Improving Latent Generalization Using Test-time Compute

arXiv cs.LG / 4/3/2026

💬 OpinionSignals & Early TrendsIdeas & Deep AnalysisModels & Research

Key Points

  • The paper argues that failures of deductive reasoning in language models stem from weak “latent generalization” in weight-based knowledge acquisition (in-weights learning).
  • It proposes improving latent generalization without task-specific train-time augmentation by training models to use test-time “thinking” via long chain-of-thought (CoT) generated under reinforcement learning from correctness feedback.
  • Experiments show the test-time thinking approach fixes many latent generalization failures on in-distribution knowledge and, unlike augmentation baselines, can generalize to new out-of-distribution knowledge where no RL was performed.
  • On pure reversal tasks, the method does not directly enable knowledge inversion, but it improves performance by leveraging a generate-and-verify style that boosts results above chance.
  • The authors find that factual self-verification remains brittle, leaving thinking models below in-context learning performance on reversal tasks, while still positioning test-time thinking as a flexible direction for better generalization.

Abstract

Language Models (LMs) exhibit two distinct mechanisms for knowledge acquisition: in-weights learning (i.e., encoding information within the model weights) and in-context learning (ICL). Although these two modes offer complementary strengths, in-weights learning frequently struggles to facilitate deductive reasoning over the internalized knowledge. We characterize this limitation as a deficit in latent generalization, of which the reversal curse is one example. Conversely, in-context learning demonstrates highly robust latent generalization capabilities. To improve latent generalization from in-weights knowledge, prior approaches rely on train-time data augmentation, yet these techniques are task-specific, scale poorly, and fail to generalize to out-of-distribution knowledge. To overcome these shortcomings, this work studies how models can be taught to use test-time compute, or 'thinking', specifically to improve latent generalization. We use Reinforcement Learning (RL) from correctness feedback to train models to produce long chains-of-thought (CoTs) to improve latent generalization.
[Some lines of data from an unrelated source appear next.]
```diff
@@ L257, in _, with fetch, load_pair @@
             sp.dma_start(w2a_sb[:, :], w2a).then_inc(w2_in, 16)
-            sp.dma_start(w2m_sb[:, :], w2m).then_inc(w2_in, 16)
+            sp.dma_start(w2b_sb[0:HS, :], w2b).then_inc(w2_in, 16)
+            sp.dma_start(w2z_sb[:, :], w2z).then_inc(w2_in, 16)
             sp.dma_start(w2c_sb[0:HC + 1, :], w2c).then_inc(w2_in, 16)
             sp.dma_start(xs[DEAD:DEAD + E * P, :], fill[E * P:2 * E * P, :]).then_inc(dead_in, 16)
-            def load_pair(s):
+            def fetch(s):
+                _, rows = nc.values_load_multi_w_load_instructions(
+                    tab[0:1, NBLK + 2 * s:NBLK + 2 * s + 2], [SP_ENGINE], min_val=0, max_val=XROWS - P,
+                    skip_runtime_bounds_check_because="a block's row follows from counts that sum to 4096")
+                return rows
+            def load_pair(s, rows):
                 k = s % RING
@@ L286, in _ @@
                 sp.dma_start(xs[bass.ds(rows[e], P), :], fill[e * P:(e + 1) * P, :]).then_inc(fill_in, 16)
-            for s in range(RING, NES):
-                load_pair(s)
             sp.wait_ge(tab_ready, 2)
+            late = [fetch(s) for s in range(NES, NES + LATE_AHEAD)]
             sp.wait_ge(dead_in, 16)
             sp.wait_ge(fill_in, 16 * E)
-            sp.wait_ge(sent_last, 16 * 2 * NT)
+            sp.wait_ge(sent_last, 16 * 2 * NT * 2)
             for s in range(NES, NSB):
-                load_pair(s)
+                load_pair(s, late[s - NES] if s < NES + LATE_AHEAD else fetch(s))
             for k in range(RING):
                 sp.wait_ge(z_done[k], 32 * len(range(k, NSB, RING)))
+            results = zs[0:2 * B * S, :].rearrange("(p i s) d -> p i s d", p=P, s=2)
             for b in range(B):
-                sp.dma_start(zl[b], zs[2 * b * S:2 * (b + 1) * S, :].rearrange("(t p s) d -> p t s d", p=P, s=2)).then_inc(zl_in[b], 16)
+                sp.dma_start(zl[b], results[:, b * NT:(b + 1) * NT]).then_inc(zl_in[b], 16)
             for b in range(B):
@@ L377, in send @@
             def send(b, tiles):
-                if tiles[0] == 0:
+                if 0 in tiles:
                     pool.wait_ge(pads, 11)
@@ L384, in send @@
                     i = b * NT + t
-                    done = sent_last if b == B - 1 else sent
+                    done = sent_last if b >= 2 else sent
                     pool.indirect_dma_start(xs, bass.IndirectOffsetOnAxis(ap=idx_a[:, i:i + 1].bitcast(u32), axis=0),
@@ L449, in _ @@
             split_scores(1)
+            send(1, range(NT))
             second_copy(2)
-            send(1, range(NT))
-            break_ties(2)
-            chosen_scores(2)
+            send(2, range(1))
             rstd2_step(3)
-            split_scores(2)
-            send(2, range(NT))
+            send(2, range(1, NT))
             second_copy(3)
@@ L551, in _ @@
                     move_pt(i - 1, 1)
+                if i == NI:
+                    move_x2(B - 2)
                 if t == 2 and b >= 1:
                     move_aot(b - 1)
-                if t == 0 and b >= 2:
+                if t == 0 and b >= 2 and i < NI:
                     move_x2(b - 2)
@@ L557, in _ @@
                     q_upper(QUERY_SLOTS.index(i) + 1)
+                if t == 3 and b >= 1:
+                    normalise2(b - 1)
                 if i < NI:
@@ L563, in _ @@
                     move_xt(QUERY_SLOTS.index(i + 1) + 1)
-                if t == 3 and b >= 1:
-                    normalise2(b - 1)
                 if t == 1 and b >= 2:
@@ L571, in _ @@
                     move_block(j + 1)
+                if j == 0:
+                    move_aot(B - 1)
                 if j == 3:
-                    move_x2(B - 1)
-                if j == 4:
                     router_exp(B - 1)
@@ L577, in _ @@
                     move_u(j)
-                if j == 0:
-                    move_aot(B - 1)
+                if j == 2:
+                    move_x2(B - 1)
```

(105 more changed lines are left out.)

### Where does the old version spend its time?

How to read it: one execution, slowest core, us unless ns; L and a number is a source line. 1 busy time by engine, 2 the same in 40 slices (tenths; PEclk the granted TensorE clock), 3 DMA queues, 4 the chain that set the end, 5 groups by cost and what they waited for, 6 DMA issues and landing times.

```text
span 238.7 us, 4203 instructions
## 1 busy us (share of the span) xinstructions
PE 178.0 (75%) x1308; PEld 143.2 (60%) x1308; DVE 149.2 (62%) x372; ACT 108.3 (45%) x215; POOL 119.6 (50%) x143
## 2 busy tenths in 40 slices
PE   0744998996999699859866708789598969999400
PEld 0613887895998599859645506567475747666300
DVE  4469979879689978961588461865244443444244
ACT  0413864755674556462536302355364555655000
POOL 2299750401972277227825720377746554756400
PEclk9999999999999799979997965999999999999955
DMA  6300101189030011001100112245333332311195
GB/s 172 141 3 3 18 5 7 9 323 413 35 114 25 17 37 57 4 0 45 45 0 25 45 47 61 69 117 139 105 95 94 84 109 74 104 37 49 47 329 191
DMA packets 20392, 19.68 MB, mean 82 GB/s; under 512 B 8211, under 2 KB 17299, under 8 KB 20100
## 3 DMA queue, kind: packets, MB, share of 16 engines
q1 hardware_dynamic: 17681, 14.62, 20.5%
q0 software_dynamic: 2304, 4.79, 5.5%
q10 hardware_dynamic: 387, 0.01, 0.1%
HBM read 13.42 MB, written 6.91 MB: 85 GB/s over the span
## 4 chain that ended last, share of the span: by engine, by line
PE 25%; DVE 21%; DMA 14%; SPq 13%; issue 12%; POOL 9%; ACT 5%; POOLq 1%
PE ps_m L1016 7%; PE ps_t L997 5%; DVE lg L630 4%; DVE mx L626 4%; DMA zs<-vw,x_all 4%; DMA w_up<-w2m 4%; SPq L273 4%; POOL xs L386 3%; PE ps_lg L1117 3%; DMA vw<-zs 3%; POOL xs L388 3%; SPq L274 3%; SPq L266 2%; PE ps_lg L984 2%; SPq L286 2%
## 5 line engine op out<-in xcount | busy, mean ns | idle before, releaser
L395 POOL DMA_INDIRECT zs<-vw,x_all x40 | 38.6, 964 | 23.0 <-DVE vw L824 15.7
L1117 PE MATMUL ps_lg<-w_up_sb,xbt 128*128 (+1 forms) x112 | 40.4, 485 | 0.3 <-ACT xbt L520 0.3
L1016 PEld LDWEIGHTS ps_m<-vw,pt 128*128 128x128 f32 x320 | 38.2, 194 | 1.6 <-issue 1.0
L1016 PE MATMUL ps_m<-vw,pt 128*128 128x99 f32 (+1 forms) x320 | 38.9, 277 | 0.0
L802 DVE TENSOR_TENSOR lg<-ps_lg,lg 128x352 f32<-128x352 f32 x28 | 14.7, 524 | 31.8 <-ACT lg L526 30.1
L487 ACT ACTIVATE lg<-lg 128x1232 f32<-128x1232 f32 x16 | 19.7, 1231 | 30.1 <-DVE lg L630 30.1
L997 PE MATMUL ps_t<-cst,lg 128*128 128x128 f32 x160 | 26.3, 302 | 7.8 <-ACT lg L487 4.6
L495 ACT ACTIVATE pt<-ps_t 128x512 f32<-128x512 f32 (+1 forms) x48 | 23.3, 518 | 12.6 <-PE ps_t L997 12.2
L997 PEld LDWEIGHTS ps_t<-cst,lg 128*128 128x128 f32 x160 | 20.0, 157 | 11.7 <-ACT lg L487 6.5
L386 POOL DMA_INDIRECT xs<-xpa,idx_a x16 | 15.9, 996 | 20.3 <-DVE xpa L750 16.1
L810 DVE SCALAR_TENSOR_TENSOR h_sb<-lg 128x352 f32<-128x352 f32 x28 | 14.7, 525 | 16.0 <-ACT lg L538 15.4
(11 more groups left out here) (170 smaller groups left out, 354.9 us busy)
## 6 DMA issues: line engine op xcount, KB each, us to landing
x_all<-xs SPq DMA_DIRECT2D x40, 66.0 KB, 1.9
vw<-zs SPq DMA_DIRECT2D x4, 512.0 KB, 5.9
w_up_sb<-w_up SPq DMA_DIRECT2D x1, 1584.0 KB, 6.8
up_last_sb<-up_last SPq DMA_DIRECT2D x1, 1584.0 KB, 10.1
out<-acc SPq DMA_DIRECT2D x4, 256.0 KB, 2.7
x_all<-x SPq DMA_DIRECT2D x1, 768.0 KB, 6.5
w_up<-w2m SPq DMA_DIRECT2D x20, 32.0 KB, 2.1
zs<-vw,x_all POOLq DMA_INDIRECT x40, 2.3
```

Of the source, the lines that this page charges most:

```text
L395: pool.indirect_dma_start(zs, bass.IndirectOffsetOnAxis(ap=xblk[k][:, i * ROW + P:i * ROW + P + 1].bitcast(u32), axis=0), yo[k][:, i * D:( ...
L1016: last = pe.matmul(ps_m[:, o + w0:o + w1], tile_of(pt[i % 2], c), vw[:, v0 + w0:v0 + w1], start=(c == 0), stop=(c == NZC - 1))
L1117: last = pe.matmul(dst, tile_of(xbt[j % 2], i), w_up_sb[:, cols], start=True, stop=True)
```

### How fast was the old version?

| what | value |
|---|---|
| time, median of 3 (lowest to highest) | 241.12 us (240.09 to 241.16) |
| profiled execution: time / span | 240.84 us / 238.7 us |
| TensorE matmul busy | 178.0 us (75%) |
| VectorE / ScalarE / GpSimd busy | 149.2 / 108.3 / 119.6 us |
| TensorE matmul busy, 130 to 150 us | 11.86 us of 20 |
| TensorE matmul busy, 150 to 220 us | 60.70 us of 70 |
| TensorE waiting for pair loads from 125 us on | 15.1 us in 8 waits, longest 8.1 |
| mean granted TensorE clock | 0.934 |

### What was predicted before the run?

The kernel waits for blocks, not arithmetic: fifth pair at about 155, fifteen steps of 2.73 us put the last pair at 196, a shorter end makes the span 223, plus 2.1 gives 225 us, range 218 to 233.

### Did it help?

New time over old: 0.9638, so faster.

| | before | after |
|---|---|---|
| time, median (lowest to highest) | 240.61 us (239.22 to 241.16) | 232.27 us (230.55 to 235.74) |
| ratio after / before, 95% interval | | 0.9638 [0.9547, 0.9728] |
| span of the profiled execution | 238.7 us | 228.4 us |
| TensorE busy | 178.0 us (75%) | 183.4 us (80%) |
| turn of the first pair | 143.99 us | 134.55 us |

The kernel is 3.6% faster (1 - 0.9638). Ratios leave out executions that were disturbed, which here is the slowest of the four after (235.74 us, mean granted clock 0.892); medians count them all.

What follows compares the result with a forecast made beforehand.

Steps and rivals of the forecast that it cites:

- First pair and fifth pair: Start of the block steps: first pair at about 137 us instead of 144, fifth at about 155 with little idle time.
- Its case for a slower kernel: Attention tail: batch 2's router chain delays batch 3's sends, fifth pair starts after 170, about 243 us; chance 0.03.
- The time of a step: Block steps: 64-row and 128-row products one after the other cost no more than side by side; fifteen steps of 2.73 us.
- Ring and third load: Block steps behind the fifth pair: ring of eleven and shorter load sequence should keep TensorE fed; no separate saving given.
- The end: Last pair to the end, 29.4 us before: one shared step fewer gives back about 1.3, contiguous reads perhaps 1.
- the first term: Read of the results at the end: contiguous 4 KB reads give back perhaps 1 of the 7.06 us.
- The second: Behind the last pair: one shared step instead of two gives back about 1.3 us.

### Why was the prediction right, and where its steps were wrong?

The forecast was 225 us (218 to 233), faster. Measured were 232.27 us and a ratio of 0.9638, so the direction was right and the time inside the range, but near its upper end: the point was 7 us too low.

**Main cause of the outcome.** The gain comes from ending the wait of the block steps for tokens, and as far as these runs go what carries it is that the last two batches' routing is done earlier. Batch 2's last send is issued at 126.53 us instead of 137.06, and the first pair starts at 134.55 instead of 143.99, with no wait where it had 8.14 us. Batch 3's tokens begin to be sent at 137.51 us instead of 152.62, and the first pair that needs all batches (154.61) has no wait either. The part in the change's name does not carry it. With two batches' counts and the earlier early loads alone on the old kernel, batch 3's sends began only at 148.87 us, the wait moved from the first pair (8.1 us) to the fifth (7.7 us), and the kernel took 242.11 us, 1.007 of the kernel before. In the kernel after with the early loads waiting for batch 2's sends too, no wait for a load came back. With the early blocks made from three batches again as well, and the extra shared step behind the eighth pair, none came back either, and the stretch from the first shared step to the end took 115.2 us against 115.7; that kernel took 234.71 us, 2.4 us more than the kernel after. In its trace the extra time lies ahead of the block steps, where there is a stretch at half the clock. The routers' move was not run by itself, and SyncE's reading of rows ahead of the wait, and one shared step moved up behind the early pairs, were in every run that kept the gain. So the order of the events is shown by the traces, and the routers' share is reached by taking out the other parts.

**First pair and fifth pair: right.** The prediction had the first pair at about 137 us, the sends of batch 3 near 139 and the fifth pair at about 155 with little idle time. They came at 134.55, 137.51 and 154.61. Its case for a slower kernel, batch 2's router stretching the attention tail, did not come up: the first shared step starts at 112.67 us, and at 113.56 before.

Our experiments show that this thinking approach not only resolves many instances of latent generalization failures on in-distribution knowledge but also, unlike augmentation baselines, generalizes to new knowledge for which no RL was performed. Nevertheless, on pure reversal tasks, we find that thinking does not unlock direct knowledge inversion, but the generate-and-verify ability of thinking models enables them to get well above chance performance. The brittleness of factual self-verification means thinking models still remain well below the performance of in-context learning for this task. Overall, our results establish test-time thinking as a flexible and promising direction for improving the latent generalization of LMs.